Two teams of American scientists have recently conducted laboratory experiments aimed at evaluating the effectiveness of antibodies from both vaccinated and previously infected individuals against the various circulating variants of the COVID-19 virus. Among these variants is the highly mutated BA.2.86, also known as Pirola.
Remarkably, the results from both research groups closely aligned, particularly in the case of BA.2.86. The findings suggest that our immune systems can effectively recognize and combat this variant, potentially even more efficiently than some of the current offshoots of the XBB variant. Intriguingly, individuals who exhibited the strongest immune responses against BA.2.86 were those who had recovered from an XBB subvariant infection within the past six months. This suggests that the forthcoming updated COVID-19 vaccines for the fall, designed to target XBB.1.5, may offer enhanced protection against a range of circulating COVID-19 lineages, including BA.2.86.
Dr. Dan Barouch, who heads one of the research labs at the Center for Virology and Vaccine Research at Beth Israel Deaconess Medical Center, noted, “Two independent labs have basically shown that BA.2.86 essentially is not a further immune escape compared with current variants.”
These findings corroborate earlier experiments conducted by labs in China and Sweden, collectively indicating that BA.2.86 may not pose the substantial threat initially feared. In essence, BA.2.86 might not be as concerning as initially believed.
However, another variant, FL.1.5.1, responsible for an estimated 15% of new COVID-19 infections in the US, raises different concerns. This fast-spreading descendant of the XBB recombinant variant has a collection of mutations that have garnered attention from variant researchers for their potential immune-evading properties.

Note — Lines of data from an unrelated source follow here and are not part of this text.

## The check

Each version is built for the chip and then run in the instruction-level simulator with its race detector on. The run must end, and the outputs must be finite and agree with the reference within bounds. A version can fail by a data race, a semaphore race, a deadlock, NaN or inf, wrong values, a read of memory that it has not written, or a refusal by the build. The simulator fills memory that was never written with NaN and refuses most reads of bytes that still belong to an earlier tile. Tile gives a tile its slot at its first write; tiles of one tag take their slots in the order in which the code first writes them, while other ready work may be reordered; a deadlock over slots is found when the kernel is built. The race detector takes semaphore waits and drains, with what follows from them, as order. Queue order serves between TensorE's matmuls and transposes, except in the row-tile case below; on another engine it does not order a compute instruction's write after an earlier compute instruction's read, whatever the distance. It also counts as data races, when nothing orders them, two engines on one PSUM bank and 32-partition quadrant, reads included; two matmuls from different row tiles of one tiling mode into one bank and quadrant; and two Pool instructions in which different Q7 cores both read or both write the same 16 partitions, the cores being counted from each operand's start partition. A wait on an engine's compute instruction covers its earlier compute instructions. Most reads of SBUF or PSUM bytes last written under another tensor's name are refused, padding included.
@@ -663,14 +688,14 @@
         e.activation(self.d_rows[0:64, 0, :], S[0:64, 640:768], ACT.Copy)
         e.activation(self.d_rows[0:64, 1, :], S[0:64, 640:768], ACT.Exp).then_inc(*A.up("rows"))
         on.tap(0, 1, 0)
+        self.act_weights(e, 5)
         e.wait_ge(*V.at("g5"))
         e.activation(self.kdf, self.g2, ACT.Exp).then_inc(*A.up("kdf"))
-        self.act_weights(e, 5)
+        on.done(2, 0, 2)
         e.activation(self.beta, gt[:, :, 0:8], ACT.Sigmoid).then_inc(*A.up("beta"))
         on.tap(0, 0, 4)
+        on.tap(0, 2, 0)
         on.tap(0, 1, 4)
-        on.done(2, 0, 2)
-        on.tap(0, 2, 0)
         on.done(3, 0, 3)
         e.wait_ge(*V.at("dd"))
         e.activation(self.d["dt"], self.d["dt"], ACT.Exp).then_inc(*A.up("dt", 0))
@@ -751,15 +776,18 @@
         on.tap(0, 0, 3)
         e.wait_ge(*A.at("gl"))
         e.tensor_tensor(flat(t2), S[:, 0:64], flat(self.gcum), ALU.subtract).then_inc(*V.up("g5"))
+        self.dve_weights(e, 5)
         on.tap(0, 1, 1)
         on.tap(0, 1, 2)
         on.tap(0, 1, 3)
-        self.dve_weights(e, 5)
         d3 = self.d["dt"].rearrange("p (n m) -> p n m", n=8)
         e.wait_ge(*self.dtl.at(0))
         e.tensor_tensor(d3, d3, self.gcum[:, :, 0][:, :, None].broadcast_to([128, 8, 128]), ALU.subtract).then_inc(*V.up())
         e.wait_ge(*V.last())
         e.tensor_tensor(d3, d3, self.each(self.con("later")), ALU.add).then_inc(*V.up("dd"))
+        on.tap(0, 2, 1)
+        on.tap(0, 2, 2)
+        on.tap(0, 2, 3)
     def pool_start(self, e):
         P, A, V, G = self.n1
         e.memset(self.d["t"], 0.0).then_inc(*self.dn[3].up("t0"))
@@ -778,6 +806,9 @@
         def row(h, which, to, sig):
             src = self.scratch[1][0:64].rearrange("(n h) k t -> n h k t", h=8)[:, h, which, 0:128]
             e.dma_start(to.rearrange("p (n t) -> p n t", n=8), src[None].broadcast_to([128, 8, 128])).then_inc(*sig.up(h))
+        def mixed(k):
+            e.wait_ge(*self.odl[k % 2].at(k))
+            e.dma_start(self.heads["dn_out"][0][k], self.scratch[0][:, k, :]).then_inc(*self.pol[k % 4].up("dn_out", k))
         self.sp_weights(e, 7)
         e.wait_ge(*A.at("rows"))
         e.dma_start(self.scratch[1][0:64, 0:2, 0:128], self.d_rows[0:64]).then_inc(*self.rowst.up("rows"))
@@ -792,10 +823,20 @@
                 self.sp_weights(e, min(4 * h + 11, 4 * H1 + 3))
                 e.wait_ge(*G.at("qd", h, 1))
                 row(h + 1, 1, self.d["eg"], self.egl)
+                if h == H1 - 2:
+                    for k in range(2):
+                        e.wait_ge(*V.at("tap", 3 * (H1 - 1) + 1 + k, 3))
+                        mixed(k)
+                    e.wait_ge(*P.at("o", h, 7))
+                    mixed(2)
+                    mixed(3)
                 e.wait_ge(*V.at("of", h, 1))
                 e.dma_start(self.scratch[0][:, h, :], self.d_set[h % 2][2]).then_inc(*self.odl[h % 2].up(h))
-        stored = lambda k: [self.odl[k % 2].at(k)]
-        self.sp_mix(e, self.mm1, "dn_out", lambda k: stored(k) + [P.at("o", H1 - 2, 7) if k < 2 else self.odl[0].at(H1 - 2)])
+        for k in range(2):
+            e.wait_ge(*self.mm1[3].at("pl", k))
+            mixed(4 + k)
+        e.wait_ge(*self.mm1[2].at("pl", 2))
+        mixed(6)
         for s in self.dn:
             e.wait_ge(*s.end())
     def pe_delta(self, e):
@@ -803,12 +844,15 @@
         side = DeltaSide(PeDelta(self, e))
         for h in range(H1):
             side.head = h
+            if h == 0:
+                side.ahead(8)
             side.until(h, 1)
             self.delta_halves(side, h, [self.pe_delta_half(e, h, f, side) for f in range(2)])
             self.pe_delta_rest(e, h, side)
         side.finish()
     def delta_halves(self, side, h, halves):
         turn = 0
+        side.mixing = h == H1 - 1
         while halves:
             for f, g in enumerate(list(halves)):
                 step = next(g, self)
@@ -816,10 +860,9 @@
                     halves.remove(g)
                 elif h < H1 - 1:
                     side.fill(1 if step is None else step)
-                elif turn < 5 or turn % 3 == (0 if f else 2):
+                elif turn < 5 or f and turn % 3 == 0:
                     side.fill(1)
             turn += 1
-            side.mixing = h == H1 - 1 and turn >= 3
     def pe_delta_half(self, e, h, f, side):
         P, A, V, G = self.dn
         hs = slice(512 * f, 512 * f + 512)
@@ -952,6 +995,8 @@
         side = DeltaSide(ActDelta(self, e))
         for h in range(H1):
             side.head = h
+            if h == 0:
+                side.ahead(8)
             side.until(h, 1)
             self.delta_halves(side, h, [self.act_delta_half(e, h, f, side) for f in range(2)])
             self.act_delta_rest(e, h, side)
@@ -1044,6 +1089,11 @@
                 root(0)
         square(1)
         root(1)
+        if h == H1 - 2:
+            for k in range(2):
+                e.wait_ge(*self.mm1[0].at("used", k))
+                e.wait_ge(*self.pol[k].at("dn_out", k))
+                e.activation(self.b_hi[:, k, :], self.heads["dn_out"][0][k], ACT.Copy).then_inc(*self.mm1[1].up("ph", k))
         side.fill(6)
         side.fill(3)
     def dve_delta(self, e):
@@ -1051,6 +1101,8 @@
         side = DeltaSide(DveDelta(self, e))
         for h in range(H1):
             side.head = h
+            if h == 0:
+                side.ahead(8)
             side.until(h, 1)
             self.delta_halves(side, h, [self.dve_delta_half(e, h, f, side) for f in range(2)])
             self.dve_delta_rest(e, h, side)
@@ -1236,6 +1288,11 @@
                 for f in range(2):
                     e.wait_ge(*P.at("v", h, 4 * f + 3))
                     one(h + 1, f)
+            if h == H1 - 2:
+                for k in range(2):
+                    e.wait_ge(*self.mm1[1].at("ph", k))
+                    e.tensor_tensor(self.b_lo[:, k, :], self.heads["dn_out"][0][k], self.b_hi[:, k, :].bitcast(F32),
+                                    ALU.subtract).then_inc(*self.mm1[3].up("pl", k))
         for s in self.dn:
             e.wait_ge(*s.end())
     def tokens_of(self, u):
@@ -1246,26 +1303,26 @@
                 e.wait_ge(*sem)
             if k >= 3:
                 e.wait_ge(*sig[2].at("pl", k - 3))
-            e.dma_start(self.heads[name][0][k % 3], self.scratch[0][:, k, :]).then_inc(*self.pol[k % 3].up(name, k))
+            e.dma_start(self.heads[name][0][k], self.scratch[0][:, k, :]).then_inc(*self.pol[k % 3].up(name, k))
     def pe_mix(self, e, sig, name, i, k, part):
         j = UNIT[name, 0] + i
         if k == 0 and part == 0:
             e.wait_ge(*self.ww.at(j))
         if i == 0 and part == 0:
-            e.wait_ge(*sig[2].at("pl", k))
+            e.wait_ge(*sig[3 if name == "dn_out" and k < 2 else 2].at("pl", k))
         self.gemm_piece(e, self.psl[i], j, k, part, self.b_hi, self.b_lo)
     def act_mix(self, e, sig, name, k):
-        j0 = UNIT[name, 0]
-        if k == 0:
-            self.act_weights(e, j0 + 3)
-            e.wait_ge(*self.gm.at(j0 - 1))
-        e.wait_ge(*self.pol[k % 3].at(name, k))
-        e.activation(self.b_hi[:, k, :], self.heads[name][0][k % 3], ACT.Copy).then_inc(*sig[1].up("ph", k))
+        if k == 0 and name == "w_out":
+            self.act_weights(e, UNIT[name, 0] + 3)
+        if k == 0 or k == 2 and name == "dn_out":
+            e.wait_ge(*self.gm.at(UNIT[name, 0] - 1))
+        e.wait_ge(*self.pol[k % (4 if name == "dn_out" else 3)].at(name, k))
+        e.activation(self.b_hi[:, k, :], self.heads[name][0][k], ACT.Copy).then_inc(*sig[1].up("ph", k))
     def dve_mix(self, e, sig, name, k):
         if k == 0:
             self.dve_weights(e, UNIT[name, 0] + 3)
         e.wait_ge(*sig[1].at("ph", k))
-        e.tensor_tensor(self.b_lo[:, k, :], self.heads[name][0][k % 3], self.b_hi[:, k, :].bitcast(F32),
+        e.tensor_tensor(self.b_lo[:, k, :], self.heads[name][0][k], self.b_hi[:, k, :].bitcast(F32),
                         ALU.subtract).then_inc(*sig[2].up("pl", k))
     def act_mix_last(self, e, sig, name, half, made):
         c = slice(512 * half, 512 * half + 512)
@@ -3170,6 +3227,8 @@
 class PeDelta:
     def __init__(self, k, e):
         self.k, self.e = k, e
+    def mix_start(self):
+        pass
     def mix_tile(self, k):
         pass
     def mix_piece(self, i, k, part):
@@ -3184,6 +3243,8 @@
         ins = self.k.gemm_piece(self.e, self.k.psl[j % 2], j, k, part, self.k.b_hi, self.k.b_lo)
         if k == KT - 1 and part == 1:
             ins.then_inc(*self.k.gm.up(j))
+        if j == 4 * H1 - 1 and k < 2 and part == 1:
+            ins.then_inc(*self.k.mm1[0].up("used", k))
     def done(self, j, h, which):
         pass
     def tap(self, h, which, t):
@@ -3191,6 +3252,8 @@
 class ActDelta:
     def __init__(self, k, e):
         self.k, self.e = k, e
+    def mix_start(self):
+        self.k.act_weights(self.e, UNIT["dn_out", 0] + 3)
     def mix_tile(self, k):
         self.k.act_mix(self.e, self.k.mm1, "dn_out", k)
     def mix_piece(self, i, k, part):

Both research groups conducted their experiments using blood plasma samples from individuals who had received monovalent or bivalent vaccines, as well as those who had recently recovered from XBB infections. In both cases, the antibodies present in the samples demonstrated the ability to neutralize BA.2.86 as effectively, and sometimes even more effectively, than other circulating variants. Those who had recently recovered from XBB infections displayed the highest levels of immunity against BA.2.86.
Despite the surprising results, scientists conducted extensive verification to confirm their findings. Dr. Barouch expressed confidence in the results, emphasizing their importance. He has been invited to brief the White House and the US Centers for Disease Control and Prevention on these significant findings.
Researchers worldwide are actively conducting laboratory experiments to gain a deeper understanding of the BA.2.86 variant. Four separate groups, including the two American teams and laboratories in China and Sweden, have reported their findings. Early results collectively suggest that BA.2.86 may not be the formidable adversary it initially appeared to be. Nonetheless, ongoing research will provide further insights.
BA.2.86 gained global attention due to its distinctiveness from other known coronavirus variants. It possesses over 30 spike protein changes compared to its closest ancestors, BA.2 and XBB.1.5, making it an evolutionary leap similar to the original Omicron variant’s emergence nearly two years ago.
During the Omicron wave, the United States experienced its highest infection and hospitalization rates, emphasizing the potential threat posed by even less severe virus variants if they lead to widespread infections. Vaccines had to be adapted accordingly.
Despite initial concerns, experts believe that BA.2.86 may not be as menacing as initially thought, and it is unlikely to be the “second coming of Omicron.” The White House had sought expert opinions on the likelihood of another Omicron-level event, with most experts estimating a relatively low probability.
While BA.2.86 has appeared in multiple countries, genetic surveillance suggests it has not become dominant. Experts believe it will circulate gradually but will not outcompete other prevailing variants.
Studies on BA.2.86 have limitations, as researchers used pseudoviruses rather than the actual virus and relied on small sample sizes. Additionally, the immunity profiles of individuals in China and Sweden may differ from those in the United States.
Nonetheless, early results have provided reassurance, suggesting that upcoming vaccines may offer significant protection against both the dominant EG.5 variant and BA.2.86. The UK’s Variant Technical Group is closely monitoring the situation and awaits additional data and results from international partners.
In summary, recent laboratory experiments indicate that BA.2.86 may not pose the severe threat initially feared, and vaccines should still provide substantial protection. Further research and data will continue to shed light on the variant’s behavior and impact.